The engineering work narrowed the gap on both sides. It meant making the simulator behave more like the car (action-space limits matching what the motor controllers could actually deliver, observation rates matching what the real sensors produced at the real sample rate) and making the deploy reproducible enough that the policy ran the same way every time it was loaded. CRS handled most of this: it was set up so the same policy code, the same observation interfaces, and the same action interfaces could be pointed at either the simulator or the real car with no source changes. Docker and Git kept the runtime identical on top of that, and ROS handled the actual messages on both sides — the policy didn't know whether it was talking to simulated wheels or real ones.
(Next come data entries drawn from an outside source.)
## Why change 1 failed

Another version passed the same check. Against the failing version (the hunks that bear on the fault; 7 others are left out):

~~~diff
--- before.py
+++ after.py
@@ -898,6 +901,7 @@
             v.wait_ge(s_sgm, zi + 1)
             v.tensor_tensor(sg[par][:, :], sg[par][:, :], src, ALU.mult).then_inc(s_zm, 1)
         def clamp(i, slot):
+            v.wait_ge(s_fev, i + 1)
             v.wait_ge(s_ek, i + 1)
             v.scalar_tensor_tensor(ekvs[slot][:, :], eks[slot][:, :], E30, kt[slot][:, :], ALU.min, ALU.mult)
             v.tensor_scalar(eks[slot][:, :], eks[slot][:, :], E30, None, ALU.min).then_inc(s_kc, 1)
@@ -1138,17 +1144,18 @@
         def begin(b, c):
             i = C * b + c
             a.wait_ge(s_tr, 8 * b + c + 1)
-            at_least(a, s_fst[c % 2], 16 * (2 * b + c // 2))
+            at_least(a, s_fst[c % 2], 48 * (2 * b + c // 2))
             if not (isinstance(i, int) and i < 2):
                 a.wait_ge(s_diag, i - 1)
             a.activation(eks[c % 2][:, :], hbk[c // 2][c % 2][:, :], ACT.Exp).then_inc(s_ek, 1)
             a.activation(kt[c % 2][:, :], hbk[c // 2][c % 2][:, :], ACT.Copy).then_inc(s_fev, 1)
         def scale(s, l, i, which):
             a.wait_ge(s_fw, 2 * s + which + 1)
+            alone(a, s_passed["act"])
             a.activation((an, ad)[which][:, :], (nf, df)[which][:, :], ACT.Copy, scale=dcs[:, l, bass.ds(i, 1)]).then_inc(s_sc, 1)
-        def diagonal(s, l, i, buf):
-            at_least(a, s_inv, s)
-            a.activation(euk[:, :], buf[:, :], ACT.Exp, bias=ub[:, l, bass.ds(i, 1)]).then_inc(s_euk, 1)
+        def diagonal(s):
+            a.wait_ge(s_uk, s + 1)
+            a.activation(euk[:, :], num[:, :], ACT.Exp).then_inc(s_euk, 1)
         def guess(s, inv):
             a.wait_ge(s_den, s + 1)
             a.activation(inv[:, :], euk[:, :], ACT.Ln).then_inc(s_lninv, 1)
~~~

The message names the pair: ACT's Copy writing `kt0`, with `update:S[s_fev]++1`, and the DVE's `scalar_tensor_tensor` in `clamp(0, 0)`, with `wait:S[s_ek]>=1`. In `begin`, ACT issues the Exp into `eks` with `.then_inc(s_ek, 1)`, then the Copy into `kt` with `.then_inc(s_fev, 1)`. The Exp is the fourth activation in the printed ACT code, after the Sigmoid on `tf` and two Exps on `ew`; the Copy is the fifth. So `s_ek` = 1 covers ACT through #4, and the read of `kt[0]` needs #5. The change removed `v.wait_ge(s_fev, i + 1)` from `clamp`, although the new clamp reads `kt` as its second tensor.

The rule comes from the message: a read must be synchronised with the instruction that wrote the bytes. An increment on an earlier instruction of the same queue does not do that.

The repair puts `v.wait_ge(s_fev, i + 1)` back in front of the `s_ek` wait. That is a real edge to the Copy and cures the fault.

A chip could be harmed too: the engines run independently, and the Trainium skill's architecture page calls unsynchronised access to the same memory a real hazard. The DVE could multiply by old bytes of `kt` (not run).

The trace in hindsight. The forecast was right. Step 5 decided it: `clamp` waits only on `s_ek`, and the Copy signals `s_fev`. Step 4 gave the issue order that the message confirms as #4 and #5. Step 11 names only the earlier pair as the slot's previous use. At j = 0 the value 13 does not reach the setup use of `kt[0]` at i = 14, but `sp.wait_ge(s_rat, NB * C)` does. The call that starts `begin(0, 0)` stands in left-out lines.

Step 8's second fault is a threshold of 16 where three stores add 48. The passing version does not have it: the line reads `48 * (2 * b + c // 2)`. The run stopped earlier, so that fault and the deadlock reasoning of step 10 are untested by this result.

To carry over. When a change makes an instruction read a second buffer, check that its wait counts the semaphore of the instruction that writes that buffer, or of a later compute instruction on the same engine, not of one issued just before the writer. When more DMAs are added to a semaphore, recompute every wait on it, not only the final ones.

CRS framework architecture: estimator, controller, and visualizer inside the host computer, with the simulator linked back through a noise- and delay-annotated channel

The result

By the end of the project, the policy could drive the full track on the real car, lap after lap. The randomised-starts training carried generalisation across the whole track without retraining, and the bicycle + Pacejka dynamics in the simulator were close enough to reality that the policy stayed on the line once it was deployed.

The 1/8-scale Ackermann car driving the taped track in the lab

The honest qualifier is the one already flagged: the policy was never smooth. Even in simulation it visibly hunted, and on hardware that hunting got slightly worse. We didn't fully diagnose the cause. The most likely fix would have been a different reward shape (penalising action deltas, not just position error) or action-side filtering, but we ran out of project before we could test either.

Concepts worth taking away

Three things from this project that have stuck with me:

The state design matters more than the algorithm. The eight numbers the policy saw (and especially the three lookahead samples) did more for the final behaviour than any RL hyperparameter we tuned. The policy could only ever be as smart as what we let it see.
Randomising starts is the cheapest generalisation trick in RL. It costs nothing at training time, fixes a class of failure that's otherwise hard to diagnose, and the visualisation of the resulting trajectory tangle is its own debugging tool.
Not every gap is a sim-to-real gap. Our policy oscillated on the real car, and the obvious instinct was to blame the sim — but it oscillated in sim too. CRS, Docker, Git, and ROS gave us a clean interchange between the two sides, which is exactly what you want for diagnosing where a problem actually lives. The smoothness problem was in the policy itself, not the gap; we ran out of project before fixing it.

Technologies and patterns

Built on the CRS framework, the open-source RC-car testbed maintained by ETH Zürich's Institute for Dynamic Systems and Control. Around CRS: ROS for the car–host link, Docker and Git for reproducible runs, MATLAB and Python for the policy, RViz for visualisation.